Trzeci i ostatni tom serii “Mistic”, przed kim tym razem otworzą się drzwi tajemniczego klubu?
Przyznam szczerze, że bardzo czekałam na tą część. Hazel już w pierwszym tomie mocno mnie zaciekawiła, zresztą niedostępny przyjaciel Collinsa, też wywoływał we mnie wiele emocji.
Czy moje oczekiwania zostały spełnione?
Hazel i Dylan skrywają w swoich sercach pewną tajemnicę. Są w sobie szaleńczo zakochani, jednak kobieta ma narzeczonego, a mężczyzna posiada tajemnicę, którą boi się ujawnić. Los nie oszczędza tej dwójki, przez całą książkę możemy obserwować ich wzloty i upadki, dobre i złe zachowania czy reakcje. Choć oboje boją się wspólnej przyszłości, która może być równie piękna, co bolesna ryzykują. Tylko czy to ryzyko się opłaci? Przeszłość nigdy nie zapomina i może namieszać i to ostro.
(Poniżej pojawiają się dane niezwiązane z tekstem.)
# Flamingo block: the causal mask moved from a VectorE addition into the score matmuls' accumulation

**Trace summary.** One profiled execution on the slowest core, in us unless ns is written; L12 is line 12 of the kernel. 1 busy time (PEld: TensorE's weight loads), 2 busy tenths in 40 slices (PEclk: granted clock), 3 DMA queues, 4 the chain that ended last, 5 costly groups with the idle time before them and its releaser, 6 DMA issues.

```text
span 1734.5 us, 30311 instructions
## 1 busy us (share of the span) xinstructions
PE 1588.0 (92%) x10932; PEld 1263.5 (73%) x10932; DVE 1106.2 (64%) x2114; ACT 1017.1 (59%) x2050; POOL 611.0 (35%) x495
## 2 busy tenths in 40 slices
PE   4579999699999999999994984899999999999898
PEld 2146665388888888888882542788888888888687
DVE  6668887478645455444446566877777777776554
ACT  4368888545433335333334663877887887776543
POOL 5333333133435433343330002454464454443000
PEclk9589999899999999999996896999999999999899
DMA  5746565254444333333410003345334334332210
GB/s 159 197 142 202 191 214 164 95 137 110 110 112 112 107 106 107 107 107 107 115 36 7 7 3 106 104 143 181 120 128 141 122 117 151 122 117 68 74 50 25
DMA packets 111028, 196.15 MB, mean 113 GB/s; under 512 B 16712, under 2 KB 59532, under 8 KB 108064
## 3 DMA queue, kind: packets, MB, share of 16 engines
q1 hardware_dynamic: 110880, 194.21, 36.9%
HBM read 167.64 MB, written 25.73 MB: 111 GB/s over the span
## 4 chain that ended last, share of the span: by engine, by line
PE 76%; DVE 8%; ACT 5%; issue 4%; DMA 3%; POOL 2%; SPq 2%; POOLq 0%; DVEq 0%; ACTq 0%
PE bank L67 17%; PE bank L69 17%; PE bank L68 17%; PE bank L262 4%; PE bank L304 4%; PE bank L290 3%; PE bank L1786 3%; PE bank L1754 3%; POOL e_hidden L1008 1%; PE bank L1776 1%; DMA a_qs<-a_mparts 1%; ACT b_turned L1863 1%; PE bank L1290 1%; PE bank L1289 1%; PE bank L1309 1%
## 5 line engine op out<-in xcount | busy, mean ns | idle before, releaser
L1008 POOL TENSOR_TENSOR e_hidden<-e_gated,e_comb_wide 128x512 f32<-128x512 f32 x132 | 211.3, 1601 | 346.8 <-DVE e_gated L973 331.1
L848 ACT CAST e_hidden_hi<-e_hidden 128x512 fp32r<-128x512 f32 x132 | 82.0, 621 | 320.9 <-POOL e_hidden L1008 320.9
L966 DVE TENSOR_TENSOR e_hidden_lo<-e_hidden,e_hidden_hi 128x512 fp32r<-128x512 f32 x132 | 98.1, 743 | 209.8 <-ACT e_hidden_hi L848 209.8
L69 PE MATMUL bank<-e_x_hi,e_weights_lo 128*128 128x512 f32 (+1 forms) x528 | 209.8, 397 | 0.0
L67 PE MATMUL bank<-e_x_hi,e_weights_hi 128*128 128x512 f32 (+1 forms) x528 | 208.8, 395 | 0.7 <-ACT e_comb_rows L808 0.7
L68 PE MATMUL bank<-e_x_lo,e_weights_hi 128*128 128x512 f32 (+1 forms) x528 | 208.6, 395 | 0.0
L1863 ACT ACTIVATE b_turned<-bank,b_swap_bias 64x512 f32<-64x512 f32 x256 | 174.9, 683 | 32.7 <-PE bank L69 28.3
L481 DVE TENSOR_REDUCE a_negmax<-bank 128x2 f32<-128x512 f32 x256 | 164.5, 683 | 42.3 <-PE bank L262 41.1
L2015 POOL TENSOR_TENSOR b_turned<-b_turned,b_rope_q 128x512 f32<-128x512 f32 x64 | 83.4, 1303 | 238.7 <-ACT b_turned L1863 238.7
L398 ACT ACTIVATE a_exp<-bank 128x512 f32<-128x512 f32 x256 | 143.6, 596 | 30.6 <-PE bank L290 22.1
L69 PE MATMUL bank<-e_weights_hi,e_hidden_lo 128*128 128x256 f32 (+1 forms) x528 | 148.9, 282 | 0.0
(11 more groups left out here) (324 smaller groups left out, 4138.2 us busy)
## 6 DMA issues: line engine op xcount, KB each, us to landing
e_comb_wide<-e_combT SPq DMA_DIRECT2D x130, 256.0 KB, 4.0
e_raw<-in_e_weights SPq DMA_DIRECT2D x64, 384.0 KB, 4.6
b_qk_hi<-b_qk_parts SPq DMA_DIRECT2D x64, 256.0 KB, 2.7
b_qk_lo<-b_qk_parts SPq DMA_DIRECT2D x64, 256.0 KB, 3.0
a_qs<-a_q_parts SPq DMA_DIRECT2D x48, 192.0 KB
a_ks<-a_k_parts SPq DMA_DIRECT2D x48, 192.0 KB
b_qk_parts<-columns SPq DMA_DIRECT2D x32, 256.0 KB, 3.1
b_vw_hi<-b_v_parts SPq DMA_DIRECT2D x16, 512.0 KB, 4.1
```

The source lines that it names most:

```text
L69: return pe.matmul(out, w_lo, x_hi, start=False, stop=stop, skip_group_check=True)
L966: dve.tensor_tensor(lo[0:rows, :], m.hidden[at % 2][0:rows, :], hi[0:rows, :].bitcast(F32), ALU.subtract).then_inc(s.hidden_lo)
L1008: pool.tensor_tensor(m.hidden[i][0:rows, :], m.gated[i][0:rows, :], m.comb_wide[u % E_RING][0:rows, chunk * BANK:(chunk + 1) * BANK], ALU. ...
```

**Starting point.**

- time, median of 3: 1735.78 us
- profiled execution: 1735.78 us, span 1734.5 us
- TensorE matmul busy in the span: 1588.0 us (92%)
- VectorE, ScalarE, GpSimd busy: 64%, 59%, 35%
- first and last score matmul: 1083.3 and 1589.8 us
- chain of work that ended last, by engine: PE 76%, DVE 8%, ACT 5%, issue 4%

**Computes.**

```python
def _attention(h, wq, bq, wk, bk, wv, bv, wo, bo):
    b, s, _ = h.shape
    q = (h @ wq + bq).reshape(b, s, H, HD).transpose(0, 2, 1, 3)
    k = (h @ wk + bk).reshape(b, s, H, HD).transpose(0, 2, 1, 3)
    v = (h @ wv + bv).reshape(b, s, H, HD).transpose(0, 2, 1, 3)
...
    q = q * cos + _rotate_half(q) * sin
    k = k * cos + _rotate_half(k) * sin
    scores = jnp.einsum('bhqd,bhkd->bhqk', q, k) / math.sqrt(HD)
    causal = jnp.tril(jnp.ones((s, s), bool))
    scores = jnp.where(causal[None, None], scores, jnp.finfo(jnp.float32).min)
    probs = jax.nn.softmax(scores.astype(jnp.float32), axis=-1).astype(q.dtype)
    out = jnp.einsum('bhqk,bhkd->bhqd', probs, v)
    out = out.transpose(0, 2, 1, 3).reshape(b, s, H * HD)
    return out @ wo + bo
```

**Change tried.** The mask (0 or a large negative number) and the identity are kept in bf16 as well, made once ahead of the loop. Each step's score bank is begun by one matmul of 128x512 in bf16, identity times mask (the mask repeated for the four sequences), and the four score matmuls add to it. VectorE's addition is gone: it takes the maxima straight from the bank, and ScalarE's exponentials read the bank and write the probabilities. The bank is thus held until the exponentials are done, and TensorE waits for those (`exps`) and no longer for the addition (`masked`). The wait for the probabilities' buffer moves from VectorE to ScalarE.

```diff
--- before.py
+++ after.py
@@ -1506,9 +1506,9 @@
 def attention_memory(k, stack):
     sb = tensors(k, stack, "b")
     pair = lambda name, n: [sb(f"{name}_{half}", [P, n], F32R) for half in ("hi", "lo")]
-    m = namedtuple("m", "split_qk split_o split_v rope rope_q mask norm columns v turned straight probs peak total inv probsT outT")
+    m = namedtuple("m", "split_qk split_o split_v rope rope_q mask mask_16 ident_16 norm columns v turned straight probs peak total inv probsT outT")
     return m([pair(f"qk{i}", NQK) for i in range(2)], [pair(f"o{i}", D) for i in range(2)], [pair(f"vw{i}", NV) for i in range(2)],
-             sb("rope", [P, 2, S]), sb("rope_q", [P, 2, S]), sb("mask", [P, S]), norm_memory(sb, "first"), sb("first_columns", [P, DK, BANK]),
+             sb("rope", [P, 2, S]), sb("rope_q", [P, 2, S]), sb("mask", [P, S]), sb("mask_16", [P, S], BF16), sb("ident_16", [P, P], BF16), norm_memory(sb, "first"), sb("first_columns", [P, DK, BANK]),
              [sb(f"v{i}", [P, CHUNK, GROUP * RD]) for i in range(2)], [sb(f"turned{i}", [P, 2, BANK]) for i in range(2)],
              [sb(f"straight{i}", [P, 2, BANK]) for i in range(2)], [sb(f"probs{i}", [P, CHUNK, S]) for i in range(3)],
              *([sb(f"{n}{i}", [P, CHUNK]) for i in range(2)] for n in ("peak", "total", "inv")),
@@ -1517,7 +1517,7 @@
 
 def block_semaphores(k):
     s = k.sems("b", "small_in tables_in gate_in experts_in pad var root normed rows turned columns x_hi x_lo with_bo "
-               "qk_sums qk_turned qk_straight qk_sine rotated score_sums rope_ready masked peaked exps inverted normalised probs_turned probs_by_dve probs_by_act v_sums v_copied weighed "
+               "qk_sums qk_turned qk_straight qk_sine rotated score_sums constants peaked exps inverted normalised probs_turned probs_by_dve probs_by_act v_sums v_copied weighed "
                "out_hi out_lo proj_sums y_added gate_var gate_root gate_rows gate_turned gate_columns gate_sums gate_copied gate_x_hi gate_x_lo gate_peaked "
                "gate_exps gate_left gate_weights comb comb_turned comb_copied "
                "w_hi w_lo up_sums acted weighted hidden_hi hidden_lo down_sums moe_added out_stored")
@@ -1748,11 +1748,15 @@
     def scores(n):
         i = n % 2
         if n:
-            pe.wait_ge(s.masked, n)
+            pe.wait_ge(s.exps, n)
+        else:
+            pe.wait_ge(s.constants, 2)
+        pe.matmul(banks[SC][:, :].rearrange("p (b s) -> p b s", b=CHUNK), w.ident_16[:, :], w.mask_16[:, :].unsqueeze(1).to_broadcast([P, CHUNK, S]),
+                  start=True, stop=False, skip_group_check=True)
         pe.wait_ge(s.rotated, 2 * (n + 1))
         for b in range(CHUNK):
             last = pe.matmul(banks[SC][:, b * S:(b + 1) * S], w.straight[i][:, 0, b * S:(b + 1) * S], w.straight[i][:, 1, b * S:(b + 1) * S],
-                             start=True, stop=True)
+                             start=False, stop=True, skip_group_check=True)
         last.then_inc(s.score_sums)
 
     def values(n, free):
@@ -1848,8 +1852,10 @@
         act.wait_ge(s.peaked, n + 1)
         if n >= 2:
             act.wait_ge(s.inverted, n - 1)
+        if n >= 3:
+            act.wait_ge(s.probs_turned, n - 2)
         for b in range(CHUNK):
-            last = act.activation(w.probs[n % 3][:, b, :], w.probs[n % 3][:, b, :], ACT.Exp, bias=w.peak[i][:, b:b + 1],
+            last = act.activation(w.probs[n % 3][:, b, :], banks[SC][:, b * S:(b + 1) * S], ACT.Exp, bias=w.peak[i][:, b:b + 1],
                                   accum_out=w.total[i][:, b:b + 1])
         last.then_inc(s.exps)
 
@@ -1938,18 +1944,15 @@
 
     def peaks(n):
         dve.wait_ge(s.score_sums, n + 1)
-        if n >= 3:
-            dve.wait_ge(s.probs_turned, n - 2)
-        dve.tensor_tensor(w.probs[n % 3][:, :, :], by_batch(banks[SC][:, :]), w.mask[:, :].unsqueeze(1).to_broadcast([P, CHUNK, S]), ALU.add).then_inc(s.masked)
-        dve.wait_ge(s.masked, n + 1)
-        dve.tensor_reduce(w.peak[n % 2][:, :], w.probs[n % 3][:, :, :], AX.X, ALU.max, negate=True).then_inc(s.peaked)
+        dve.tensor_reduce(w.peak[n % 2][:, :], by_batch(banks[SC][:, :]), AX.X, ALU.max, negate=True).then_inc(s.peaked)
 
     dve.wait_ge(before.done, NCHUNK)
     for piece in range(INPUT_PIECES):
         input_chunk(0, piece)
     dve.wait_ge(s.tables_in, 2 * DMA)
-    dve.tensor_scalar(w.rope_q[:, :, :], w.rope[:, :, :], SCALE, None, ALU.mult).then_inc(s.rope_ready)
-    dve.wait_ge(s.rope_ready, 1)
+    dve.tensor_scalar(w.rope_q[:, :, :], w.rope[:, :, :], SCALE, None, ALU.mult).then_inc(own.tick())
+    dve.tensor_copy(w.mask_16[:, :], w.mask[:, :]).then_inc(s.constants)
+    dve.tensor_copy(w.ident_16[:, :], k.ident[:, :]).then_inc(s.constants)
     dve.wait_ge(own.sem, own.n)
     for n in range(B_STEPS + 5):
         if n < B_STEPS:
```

Jejuuu to było takie dobre, uwielbiam Hazel, choć jest nieśmiała, niepewna, wydaje się ciągle przestraszona, to niesamowicie lubię jej postać. Dylan też ma w sobie coś takiego, że nie da się go nie lubić 😁. Moim zdaniem to było wspaniałe zakończenie serii. Cudowne podsumowanie i bolesne rozstanie. Na pewno będę tęsknić za bohaterami, jednak mam nadzieję, że gdy kończy się coś dobrego może zacząć się coś jeszcze lepszego.